Obesity and big belly have become one of the most common health problems of modern people. Both men and women, young and old, want to have a slim figure. However, if you want to get rid of the problem of a big belly, you need to not only pursue slimming and body beauty, but also need to pay attention to intestinal health. Traditional Chinese medicine theory believes that the intestine is a sea of internal organs, and a healthy intestine can fundamentally improve problems such as big belly. This article will focus on a powerful gut health enabler – dietary fiber.

Dietary fiber is abundant in natural foods, including fruits, vegetables, whole grains, etc. It is a carbohydrate that cannot be digested and absorbed by the body and has an important role in the intestines. There are two types of dietary fiber: soluble dietary fiber and insoluble dietary fiber. Soluble dietary fiber is mainly found in fruits, vegetables and grains, and is soluble in water to form a gelatinous substance, which can adsorb and eliminate excess fat and cholesterol from the body. Insoluble dietary fiber is mainly found in the outer skin of grains, which can increase intestinal peristalsis and promote bowel movements.

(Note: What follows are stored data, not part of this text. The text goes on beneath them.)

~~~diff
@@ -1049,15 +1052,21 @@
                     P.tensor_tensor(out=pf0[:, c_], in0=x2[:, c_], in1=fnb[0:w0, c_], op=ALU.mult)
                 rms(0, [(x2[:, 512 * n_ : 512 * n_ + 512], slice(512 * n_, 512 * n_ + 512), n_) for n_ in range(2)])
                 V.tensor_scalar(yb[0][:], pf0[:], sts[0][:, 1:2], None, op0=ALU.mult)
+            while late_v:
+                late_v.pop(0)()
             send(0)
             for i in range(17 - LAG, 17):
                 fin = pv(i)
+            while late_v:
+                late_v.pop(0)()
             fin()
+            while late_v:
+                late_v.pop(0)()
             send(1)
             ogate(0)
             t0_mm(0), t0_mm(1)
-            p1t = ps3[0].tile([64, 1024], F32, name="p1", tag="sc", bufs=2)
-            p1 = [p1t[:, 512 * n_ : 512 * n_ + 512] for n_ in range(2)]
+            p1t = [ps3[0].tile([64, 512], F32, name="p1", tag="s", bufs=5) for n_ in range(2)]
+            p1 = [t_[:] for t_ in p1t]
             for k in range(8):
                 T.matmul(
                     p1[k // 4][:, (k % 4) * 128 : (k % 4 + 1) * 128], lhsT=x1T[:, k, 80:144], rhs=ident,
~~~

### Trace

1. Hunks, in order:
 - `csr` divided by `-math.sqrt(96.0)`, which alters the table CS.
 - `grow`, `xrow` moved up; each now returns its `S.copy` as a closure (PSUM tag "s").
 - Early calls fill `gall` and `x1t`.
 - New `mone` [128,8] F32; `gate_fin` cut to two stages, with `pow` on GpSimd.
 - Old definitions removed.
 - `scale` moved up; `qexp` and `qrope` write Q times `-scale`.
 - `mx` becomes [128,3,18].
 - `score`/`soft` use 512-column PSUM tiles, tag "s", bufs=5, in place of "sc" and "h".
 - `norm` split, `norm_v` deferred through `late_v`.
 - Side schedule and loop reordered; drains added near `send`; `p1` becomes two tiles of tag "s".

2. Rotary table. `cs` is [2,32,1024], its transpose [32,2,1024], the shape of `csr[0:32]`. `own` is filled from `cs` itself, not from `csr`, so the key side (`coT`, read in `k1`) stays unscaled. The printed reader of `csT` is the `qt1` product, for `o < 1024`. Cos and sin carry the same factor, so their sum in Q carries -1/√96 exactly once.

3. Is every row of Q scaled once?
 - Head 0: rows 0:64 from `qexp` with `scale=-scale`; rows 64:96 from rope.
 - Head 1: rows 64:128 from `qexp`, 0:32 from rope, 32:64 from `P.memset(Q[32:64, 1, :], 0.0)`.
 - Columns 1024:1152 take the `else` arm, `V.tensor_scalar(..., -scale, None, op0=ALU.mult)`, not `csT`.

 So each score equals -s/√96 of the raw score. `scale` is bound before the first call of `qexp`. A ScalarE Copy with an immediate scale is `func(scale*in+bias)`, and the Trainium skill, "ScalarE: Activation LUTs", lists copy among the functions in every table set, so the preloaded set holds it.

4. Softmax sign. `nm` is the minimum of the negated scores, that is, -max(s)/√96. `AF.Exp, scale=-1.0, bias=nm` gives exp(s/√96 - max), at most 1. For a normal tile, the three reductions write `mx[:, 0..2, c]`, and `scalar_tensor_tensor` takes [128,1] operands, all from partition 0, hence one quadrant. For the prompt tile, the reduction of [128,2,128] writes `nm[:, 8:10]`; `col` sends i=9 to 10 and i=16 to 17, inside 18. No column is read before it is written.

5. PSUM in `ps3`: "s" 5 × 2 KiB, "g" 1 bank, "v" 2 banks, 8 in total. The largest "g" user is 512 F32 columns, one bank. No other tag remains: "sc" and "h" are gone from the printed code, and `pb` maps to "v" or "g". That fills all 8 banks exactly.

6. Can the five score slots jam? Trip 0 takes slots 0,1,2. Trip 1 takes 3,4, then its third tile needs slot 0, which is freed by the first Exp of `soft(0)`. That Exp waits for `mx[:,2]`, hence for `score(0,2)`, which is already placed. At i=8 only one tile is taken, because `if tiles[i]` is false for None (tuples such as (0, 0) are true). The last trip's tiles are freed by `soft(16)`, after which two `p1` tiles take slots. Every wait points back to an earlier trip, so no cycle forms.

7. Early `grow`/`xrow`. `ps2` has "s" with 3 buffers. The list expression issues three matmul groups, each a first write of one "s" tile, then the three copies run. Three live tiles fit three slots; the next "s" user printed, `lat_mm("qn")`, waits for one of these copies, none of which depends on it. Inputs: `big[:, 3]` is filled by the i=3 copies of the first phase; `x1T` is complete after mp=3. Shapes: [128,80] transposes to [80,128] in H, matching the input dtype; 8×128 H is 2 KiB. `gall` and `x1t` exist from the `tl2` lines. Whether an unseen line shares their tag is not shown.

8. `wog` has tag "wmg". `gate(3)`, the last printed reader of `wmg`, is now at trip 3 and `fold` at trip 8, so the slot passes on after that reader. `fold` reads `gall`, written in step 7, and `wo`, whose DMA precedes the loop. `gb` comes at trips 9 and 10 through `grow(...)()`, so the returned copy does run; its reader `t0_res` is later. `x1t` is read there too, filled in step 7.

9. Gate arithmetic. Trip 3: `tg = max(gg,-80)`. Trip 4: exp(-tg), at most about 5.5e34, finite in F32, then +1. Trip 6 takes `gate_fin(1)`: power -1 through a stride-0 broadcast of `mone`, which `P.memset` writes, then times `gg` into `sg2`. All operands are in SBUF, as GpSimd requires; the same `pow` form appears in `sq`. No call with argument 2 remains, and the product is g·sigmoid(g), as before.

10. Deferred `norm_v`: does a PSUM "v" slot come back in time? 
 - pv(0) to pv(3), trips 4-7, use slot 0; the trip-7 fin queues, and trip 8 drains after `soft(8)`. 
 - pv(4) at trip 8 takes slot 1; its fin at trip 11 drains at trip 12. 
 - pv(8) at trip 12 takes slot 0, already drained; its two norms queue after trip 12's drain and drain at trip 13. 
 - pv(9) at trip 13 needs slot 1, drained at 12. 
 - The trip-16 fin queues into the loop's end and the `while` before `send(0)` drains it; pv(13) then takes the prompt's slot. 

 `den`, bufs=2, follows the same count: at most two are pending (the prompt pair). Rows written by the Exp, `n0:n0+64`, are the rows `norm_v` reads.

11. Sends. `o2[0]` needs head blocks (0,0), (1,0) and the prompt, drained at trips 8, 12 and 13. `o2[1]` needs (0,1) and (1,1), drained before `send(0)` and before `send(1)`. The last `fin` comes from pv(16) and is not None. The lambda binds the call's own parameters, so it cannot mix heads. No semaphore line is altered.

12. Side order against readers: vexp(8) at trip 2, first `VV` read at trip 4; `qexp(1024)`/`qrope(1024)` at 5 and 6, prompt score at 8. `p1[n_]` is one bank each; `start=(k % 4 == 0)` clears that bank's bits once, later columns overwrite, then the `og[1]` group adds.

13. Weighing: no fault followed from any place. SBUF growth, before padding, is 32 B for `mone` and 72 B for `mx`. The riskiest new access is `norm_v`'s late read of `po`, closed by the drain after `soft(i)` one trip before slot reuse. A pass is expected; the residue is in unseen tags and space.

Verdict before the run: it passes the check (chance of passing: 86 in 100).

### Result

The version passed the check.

Intestinal feces push is it! Dietary fiber is 30 times that of bananas, and the big belly may be far away from you

As the "scavenger" of the intestines, dietary fiber plays an important role in removing intestinal garbage, improving constipation, and regulating weight. First of all, dietary fiber can increase the volume of feces and promote intestinal peristalsis, thereby accelerating the excretion of waste from the body and effectively improving constipation. Secondly, dietary fiber can adsorb and eliminate excess fat and cholesterol, which helps to reduce blood lipids and prevent cardiovascular diseases. In addition, people who consume enough dietary fiber tend to have better appetite control and avoid eating too much, which can help with weight control.

Intestinal feces push is it! Dietary fiber is 30 times that of bananas, and the big belly may be far away from you

The most famous dietary fiber is bananas, which are a fruit rich in dietary fiber. Bananas are rich in soluble dietary fiber and have an extremely strong ability to promote intestinal peristalsis. According to studies, bananas have more than 30 times more dietary fiber content than ordinary fruits. Moderate consumption of bananas can promote intestinal peristalsis, relieve constipation, and then reduce the retention of intestinal garbage and improve the intestinal environment.

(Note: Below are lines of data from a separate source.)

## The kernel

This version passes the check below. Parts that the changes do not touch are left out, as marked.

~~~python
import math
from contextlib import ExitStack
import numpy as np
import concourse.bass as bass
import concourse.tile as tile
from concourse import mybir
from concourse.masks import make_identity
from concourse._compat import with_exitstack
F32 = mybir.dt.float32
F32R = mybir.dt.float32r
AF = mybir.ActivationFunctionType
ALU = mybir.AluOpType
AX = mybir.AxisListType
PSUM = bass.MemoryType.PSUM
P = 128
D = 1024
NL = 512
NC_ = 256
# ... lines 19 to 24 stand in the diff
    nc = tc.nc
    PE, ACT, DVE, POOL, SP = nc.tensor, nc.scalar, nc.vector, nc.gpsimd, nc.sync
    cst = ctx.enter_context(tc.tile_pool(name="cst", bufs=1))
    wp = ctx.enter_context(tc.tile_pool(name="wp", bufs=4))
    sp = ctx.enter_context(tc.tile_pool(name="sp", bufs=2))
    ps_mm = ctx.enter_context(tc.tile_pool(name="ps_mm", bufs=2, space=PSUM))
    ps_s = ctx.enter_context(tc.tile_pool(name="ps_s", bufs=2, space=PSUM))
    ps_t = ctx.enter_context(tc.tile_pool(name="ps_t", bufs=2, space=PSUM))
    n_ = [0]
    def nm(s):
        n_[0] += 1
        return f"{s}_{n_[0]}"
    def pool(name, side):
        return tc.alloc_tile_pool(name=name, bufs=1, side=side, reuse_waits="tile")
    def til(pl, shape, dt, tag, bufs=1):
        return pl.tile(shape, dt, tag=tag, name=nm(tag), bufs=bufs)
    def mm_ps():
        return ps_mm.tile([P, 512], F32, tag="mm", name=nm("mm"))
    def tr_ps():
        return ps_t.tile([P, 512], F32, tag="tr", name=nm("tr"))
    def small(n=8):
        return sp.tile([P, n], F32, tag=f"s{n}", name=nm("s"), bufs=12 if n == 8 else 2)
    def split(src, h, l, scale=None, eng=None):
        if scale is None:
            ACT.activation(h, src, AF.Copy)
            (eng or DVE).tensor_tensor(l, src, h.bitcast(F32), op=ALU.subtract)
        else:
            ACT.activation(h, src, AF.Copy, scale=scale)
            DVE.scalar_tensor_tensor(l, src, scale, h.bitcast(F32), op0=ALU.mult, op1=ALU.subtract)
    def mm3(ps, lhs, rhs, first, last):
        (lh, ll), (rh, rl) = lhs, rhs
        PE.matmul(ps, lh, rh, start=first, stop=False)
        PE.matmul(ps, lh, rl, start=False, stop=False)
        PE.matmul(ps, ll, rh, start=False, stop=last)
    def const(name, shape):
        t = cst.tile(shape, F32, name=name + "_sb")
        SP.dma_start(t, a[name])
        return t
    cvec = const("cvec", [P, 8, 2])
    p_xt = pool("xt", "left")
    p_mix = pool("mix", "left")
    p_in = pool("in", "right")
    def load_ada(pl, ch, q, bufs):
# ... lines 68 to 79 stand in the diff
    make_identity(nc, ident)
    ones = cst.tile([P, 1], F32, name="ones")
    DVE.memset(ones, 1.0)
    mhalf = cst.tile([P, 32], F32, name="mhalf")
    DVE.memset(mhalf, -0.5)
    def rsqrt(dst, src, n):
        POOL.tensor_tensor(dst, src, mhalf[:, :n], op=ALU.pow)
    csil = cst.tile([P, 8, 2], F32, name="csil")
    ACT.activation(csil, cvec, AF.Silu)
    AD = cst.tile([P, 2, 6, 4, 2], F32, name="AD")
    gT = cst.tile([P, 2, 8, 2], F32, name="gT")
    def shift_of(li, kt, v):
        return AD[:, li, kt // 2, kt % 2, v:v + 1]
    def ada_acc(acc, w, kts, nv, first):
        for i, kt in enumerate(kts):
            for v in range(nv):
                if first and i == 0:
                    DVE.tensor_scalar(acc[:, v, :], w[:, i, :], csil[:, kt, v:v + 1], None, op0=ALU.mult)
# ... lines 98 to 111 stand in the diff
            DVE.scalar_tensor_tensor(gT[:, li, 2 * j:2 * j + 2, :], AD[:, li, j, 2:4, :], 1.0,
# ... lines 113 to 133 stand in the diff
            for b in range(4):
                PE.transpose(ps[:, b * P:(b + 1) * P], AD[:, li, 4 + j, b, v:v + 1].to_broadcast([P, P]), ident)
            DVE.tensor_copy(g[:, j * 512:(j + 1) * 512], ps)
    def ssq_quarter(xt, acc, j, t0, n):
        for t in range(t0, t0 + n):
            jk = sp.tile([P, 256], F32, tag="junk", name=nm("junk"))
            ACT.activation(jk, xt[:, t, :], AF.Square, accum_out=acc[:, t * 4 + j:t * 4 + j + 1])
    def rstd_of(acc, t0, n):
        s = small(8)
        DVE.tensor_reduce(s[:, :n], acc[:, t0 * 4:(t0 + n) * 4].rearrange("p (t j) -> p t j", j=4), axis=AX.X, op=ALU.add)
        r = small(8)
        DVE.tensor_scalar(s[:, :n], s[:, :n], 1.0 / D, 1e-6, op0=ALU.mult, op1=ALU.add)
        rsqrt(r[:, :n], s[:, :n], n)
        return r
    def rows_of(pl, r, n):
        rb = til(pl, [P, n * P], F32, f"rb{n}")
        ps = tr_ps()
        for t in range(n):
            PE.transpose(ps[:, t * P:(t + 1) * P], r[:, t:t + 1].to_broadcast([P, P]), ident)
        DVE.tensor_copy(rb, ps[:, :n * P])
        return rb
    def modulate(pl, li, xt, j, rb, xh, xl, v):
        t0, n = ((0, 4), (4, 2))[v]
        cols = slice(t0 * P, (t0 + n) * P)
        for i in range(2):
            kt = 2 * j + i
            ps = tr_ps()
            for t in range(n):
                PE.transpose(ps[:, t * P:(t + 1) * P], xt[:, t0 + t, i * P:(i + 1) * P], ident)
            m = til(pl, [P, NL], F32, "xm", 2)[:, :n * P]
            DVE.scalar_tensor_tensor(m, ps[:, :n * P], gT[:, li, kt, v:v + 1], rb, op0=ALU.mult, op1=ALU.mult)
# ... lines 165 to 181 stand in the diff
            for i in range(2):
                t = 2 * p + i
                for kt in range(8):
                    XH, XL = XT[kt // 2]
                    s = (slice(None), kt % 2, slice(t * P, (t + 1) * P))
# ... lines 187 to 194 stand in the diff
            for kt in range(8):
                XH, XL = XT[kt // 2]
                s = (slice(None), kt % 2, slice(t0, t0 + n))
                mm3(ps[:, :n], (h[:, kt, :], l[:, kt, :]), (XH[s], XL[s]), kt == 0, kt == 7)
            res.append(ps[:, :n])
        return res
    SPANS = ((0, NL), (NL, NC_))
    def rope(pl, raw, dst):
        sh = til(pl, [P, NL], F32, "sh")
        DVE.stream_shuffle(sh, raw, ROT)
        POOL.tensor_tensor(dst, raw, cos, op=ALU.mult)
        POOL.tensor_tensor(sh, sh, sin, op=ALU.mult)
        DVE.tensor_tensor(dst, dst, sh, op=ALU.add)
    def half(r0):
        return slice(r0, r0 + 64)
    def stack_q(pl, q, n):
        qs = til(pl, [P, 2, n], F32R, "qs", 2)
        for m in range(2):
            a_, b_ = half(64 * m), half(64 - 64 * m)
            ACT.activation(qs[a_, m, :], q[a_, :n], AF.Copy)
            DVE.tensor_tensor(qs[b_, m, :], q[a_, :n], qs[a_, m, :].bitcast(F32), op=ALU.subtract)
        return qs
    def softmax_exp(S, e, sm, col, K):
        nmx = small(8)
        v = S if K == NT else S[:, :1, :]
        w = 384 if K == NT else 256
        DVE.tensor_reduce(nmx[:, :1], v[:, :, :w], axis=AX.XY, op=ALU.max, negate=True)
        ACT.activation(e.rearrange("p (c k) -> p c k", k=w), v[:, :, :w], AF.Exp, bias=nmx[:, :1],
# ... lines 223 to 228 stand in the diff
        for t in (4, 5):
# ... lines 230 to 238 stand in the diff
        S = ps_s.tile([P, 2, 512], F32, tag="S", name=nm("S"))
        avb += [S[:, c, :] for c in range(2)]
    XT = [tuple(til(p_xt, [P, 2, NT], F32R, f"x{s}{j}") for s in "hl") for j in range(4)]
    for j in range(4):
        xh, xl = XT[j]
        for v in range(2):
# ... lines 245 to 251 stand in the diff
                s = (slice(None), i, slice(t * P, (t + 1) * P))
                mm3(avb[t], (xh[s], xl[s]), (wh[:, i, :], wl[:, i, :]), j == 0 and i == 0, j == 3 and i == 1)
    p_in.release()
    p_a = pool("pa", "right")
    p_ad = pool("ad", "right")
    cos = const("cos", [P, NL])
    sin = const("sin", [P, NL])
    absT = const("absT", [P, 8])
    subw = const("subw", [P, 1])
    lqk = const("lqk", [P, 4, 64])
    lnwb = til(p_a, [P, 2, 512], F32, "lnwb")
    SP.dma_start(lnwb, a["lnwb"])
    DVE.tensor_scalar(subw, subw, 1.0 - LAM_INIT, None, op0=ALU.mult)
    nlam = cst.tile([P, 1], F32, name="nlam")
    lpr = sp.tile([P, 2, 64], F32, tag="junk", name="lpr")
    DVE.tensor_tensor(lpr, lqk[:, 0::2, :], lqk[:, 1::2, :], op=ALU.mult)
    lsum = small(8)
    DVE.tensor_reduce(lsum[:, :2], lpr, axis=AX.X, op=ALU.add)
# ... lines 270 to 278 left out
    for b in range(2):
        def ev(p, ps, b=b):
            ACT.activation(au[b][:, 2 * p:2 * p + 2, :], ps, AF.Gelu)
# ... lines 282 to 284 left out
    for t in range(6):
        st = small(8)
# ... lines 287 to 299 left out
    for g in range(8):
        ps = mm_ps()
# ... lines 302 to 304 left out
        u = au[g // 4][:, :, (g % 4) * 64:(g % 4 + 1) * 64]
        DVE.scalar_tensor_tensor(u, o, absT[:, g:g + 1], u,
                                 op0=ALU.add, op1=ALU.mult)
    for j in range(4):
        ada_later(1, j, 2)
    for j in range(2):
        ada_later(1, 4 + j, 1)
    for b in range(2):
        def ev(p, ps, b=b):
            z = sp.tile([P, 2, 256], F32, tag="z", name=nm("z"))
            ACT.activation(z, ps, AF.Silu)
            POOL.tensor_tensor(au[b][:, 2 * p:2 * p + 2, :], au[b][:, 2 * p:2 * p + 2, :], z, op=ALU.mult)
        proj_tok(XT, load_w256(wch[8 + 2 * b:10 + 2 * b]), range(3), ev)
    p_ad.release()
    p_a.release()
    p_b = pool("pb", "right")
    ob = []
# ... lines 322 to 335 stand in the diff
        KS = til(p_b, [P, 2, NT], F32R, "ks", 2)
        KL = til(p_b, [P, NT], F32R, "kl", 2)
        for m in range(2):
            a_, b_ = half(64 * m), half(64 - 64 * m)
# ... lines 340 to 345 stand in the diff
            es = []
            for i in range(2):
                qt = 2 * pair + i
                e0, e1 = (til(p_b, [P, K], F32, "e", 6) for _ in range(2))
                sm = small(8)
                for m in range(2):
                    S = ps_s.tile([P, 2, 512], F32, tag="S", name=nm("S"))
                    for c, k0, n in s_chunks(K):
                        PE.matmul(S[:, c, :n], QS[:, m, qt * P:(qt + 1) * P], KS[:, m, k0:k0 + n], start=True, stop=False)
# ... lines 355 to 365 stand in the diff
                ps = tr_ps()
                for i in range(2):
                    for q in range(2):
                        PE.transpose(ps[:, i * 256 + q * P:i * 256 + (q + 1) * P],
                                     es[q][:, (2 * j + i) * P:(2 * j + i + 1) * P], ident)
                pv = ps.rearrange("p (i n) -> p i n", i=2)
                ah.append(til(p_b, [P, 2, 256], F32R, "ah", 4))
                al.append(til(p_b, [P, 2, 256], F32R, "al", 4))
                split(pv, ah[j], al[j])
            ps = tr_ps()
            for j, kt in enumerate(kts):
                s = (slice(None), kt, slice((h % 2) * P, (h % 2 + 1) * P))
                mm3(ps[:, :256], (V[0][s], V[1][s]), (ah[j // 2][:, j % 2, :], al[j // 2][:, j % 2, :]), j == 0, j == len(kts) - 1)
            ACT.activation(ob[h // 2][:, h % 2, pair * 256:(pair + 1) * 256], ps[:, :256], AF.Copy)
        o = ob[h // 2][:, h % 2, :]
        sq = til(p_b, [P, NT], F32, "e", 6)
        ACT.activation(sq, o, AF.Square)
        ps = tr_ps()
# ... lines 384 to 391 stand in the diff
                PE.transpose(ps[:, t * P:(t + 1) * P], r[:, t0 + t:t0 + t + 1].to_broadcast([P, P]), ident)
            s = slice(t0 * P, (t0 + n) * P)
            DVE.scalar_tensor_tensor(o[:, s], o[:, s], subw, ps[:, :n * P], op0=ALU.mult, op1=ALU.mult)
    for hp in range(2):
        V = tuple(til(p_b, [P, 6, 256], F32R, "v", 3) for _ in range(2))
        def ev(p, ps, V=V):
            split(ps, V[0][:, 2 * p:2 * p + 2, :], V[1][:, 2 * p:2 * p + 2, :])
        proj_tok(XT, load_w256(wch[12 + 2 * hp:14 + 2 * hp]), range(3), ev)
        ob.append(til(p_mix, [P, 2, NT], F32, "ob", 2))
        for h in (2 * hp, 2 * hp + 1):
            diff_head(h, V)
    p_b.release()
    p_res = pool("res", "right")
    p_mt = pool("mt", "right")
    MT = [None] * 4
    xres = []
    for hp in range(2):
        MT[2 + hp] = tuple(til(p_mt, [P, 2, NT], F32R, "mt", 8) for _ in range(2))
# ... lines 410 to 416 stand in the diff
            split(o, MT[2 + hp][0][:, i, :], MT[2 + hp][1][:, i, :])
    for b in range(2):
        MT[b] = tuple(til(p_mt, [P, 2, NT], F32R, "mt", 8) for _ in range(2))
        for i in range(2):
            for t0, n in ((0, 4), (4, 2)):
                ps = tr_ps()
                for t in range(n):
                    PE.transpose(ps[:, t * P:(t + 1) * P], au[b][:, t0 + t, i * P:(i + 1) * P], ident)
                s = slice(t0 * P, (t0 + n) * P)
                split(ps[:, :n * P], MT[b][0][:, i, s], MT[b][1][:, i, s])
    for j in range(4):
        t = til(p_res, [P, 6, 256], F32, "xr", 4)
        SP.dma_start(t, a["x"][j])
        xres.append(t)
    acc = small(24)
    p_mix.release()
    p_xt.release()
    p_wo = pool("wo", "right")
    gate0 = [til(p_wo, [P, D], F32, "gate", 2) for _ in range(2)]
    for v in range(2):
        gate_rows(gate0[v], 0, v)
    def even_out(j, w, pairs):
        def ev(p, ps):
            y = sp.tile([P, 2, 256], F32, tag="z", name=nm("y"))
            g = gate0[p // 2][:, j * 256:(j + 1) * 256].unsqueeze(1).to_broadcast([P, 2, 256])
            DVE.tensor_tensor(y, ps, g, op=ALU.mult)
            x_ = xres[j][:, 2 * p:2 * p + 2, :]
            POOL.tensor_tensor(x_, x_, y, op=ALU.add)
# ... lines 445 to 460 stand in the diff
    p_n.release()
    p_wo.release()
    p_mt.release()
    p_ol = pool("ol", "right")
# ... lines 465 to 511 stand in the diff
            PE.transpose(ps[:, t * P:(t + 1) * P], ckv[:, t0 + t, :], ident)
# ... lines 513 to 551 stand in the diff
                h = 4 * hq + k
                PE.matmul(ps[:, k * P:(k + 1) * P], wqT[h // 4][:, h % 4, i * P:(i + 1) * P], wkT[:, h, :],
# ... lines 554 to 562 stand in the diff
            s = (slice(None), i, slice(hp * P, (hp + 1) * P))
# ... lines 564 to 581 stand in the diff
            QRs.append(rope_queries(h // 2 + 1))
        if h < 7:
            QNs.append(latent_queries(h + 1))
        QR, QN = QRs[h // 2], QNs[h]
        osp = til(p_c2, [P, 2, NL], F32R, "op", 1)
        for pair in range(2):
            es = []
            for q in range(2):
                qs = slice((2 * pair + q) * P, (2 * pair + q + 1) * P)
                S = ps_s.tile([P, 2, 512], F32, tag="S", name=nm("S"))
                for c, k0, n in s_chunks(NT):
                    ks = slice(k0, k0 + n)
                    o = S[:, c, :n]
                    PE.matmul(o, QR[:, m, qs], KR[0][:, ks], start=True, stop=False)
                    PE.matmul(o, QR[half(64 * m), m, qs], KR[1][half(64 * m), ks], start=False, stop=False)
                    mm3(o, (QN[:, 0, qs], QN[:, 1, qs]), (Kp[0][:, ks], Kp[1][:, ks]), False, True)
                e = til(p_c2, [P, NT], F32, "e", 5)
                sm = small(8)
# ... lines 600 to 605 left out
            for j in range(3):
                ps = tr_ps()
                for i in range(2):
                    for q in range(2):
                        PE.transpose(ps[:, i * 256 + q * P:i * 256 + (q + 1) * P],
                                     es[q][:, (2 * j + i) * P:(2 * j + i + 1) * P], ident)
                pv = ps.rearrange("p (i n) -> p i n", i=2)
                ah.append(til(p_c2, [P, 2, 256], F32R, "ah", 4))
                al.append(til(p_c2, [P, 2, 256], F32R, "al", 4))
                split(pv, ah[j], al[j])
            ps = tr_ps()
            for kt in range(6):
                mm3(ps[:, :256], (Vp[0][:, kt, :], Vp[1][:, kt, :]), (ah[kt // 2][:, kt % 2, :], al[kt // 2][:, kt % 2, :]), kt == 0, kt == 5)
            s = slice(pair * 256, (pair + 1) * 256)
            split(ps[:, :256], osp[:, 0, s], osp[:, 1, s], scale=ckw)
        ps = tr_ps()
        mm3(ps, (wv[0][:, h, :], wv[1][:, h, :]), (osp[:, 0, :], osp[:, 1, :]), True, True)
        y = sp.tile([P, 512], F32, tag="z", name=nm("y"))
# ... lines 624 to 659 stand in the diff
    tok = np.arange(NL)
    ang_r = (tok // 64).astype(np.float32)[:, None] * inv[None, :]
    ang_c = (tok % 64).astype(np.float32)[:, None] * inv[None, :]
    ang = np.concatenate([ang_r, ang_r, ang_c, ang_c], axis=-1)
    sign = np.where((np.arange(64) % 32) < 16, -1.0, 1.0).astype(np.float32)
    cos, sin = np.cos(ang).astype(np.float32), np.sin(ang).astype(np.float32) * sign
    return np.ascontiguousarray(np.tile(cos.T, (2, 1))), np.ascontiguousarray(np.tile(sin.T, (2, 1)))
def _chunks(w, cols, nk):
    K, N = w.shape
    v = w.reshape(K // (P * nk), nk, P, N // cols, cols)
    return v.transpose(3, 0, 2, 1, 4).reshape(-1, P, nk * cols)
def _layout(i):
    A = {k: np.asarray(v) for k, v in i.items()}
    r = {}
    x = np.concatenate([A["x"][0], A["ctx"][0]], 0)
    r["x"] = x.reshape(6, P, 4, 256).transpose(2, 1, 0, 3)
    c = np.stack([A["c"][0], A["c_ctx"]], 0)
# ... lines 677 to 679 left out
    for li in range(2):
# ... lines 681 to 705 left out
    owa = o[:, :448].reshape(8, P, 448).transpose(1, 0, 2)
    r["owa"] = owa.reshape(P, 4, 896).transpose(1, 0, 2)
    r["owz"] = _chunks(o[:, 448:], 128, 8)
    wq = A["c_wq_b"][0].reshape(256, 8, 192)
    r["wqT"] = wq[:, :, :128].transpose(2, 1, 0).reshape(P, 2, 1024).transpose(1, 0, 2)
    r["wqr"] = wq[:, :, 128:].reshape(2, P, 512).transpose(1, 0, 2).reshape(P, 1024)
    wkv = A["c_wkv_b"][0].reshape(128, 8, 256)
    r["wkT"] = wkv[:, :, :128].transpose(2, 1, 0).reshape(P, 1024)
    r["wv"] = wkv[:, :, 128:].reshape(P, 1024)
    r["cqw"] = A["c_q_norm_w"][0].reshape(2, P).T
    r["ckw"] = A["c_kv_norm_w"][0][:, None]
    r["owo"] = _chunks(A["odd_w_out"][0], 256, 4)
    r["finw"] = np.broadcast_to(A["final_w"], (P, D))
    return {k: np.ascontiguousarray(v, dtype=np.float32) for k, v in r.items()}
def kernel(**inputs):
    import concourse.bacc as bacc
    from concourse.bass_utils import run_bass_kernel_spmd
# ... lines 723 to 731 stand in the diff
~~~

Intestinal feces push is it! Dietary fiber is 30 times that of bananas, and the big belly may be far away from you

In addition to bananas, there are many foods that are also rich in dietary fiber. For example, apples, pears and citrus fruits are rich in soluble dietary fiber, and the pectin substances in these fruits keep the intestines moist and promote smooth bowel movements. In addition, vegetables such as celery, spinach, carrots, etc. are also rich in fiber, which can not only increase intestinal peristalsis, but also provide essential vitamins and minerals to the intestines.

Dietary fibre is also widely used in traditional Chinese medicine. For example, the ancient recipe "Da Chengqi Soup" contains a large amount of pear paste, which is rich in soluble dietary fiber, which can moisten the lungs and dissolve phlegm, clear heat and detoxify, and has a certain laxative effect. In addition, wolfberry and hawthorn in Chinese medicinal materials are also used to improve the function of the digestive system and promote intestinal peristalsis.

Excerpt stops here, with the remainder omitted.